↓↓↓
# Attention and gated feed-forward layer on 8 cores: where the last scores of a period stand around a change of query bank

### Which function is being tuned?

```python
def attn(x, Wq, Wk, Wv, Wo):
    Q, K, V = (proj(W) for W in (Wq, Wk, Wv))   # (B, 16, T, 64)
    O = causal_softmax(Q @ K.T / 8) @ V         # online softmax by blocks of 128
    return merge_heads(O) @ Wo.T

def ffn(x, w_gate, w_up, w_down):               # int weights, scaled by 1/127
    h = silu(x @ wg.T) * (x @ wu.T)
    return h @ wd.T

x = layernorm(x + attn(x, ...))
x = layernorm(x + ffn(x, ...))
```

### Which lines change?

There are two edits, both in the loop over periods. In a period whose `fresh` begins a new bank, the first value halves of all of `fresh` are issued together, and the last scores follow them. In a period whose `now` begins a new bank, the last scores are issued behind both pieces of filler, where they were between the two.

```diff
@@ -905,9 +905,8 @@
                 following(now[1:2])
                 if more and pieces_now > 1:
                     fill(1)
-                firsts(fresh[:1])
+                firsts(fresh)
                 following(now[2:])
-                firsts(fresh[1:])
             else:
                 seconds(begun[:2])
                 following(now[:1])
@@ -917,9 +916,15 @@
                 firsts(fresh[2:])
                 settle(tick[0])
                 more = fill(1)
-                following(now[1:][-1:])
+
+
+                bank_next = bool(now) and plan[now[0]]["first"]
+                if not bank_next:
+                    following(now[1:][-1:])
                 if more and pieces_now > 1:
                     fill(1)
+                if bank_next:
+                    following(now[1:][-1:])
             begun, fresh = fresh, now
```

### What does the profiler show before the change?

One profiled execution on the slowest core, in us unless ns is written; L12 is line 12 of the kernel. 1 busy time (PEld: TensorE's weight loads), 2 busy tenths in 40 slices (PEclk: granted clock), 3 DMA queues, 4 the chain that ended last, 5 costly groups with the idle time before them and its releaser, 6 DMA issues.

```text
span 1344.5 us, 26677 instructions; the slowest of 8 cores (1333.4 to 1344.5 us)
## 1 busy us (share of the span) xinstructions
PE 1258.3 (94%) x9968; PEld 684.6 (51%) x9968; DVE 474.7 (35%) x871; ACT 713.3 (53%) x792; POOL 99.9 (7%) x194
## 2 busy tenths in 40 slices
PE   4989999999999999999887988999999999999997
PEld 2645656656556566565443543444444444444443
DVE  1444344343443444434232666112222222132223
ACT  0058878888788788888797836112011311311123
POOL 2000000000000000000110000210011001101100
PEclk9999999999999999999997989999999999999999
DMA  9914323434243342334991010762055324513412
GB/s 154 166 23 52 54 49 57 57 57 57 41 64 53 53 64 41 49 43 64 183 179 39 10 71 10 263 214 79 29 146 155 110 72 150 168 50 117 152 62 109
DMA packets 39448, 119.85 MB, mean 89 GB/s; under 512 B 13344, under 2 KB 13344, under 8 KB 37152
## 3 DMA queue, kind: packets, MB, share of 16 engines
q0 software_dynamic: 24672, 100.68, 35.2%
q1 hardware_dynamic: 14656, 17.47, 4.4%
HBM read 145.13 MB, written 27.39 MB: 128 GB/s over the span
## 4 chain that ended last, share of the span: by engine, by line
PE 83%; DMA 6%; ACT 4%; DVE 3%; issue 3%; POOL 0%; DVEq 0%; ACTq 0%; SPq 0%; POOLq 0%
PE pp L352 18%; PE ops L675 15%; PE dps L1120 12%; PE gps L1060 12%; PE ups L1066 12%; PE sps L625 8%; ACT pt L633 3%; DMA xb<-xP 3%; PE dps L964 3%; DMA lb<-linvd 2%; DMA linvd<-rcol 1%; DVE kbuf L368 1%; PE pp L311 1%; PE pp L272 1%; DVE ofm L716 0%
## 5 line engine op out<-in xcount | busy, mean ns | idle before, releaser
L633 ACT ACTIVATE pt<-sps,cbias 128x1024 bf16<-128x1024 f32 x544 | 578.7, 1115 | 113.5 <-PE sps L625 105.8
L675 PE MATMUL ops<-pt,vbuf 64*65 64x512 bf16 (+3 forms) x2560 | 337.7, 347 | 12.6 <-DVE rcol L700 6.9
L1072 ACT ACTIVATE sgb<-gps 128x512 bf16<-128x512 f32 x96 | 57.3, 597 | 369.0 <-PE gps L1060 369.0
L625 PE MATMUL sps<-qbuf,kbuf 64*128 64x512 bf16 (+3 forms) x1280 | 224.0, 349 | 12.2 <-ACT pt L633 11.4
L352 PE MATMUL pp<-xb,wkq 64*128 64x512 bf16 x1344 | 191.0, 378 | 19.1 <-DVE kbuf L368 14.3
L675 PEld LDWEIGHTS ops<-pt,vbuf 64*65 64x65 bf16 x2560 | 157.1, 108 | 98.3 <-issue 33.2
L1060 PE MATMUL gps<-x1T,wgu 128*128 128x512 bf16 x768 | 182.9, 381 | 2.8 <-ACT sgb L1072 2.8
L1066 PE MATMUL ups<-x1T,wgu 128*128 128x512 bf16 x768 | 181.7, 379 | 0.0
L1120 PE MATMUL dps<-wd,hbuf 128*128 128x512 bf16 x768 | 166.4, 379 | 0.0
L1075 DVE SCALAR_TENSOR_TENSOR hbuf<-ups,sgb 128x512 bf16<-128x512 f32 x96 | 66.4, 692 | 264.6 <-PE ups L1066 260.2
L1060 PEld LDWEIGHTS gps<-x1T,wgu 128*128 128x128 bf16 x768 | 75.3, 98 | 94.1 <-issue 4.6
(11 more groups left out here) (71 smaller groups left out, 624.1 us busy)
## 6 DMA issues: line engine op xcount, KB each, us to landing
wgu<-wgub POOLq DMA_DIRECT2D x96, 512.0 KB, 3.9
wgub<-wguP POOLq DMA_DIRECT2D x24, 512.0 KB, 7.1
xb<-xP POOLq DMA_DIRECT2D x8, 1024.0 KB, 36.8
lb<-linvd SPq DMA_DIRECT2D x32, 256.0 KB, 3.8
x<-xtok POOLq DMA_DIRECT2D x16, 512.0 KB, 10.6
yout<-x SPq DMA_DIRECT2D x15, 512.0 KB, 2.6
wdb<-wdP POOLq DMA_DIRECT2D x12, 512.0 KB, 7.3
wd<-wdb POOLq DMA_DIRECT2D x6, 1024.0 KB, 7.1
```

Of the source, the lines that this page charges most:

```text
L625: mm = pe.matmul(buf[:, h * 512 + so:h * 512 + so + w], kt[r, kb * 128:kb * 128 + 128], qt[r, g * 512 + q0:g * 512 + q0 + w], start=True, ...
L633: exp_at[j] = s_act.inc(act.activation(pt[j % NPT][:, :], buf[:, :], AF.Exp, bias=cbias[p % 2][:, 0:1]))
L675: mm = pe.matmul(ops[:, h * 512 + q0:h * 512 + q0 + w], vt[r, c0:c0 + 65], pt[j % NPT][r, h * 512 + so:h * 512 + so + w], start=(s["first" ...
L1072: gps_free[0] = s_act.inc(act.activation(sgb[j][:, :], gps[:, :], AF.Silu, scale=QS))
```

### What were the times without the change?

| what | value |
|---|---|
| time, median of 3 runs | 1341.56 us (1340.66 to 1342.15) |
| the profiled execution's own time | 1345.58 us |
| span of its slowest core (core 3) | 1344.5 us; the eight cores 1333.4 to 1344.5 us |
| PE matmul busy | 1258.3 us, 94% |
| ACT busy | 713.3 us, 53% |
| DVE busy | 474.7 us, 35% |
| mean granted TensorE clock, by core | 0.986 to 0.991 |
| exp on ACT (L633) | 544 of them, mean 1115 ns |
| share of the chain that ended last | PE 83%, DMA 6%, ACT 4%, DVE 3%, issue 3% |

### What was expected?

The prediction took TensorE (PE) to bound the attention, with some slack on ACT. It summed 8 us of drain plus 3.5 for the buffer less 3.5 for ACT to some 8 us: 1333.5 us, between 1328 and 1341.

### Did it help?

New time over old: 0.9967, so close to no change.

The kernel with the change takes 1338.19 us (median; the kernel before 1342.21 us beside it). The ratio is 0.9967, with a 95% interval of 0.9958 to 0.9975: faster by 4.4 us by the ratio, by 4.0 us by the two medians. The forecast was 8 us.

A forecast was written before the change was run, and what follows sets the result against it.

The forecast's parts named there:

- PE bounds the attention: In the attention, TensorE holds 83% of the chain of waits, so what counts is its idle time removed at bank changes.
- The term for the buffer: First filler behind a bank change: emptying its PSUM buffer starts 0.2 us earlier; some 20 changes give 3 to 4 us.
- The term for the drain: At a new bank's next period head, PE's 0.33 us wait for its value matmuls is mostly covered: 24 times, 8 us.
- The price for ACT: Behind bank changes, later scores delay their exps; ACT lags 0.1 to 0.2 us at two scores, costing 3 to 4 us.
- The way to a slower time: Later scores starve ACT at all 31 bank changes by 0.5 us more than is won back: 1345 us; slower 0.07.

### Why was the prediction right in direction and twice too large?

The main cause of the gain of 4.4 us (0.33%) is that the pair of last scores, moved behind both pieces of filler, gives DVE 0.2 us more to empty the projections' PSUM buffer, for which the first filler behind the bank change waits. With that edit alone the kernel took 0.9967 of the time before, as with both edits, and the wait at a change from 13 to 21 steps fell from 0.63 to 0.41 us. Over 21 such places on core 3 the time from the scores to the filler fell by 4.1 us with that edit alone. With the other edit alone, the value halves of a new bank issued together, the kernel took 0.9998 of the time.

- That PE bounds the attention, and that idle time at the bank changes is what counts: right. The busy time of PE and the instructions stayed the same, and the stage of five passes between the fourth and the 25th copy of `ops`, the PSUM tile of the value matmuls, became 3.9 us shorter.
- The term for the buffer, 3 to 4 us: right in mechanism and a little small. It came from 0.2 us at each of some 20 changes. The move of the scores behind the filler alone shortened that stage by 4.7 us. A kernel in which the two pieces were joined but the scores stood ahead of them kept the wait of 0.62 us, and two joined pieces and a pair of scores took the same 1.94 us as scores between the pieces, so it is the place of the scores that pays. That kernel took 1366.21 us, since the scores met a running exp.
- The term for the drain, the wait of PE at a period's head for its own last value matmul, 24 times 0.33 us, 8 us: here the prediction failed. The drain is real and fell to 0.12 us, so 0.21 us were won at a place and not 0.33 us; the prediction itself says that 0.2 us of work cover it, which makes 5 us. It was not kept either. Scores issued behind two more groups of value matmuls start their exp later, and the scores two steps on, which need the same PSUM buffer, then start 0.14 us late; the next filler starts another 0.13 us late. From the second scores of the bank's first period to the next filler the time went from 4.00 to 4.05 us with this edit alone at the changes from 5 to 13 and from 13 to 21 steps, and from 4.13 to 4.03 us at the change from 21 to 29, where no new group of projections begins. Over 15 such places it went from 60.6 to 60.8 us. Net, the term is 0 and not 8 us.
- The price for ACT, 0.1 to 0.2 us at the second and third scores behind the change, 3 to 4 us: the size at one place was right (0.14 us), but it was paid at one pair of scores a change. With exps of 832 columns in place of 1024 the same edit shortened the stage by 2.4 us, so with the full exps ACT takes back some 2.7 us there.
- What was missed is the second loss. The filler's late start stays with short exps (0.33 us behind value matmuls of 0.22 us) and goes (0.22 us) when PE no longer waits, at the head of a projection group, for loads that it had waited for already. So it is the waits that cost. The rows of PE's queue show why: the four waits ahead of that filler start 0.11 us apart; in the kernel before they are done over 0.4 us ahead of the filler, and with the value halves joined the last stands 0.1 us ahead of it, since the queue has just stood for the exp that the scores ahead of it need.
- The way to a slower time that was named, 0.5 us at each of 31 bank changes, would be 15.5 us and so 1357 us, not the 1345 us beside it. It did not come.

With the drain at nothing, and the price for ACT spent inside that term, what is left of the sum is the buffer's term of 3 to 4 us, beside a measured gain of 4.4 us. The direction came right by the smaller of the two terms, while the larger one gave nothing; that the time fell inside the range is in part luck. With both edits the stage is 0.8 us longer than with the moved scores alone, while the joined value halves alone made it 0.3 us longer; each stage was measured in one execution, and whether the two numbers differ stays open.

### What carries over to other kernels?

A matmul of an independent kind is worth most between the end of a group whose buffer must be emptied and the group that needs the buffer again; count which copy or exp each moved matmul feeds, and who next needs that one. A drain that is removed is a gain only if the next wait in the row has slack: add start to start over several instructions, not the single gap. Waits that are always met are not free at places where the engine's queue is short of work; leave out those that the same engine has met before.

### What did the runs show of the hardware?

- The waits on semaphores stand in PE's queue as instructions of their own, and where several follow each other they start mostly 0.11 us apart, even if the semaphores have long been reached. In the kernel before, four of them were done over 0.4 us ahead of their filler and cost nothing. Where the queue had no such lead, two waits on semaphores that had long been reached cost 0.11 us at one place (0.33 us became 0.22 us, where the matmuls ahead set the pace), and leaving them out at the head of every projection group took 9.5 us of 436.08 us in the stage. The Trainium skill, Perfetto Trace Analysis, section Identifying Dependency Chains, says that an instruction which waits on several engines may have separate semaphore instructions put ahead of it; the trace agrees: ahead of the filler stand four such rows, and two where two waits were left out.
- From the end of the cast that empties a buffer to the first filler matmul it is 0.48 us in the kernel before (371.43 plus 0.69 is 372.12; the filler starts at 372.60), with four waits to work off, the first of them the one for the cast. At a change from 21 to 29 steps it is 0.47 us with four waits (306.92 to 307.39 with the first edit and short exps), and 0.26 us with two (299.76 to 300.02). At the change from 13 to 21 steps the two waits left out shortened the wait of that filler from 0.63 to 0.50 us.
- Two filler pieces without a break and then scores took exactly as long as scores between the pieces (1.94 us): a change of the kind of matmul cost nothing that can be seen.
↑↑↑
● TASK
Within the material above, copy exactly the lines from the line that holds "### What did the runs show of the hardware?" up to and including the line that holds "- The waits".

● SOLUTION TO THE EXERCISE
### What did the runs show of the hardware?

- The waits on semaphores stand in PE's queue as instructions of their own, and where several follow each other they start mostly 0.11 us apart, even if the semaphores have long been reached. In the kernel before, four of them were done over 0.4 us ahead of their filler and cost nothing. Where the queue had no such lead, two waits on semaphores that had long been reached cost 0.11 us at one place (0.33 us became 0.22 us, where the matmuls ahead set the pace), and leaving them out at the head of every projection group took 9.5 us of 436.08 us in the stage. The Trainium skill, Perfetto Trace Analysis, section Identifying Dependency Chains, says that an instruction which waits on several engines may have separate semaphore instructions put ahead of it; the trace agrees: ahead of the filler stand four such rows, and two where two waits were left out.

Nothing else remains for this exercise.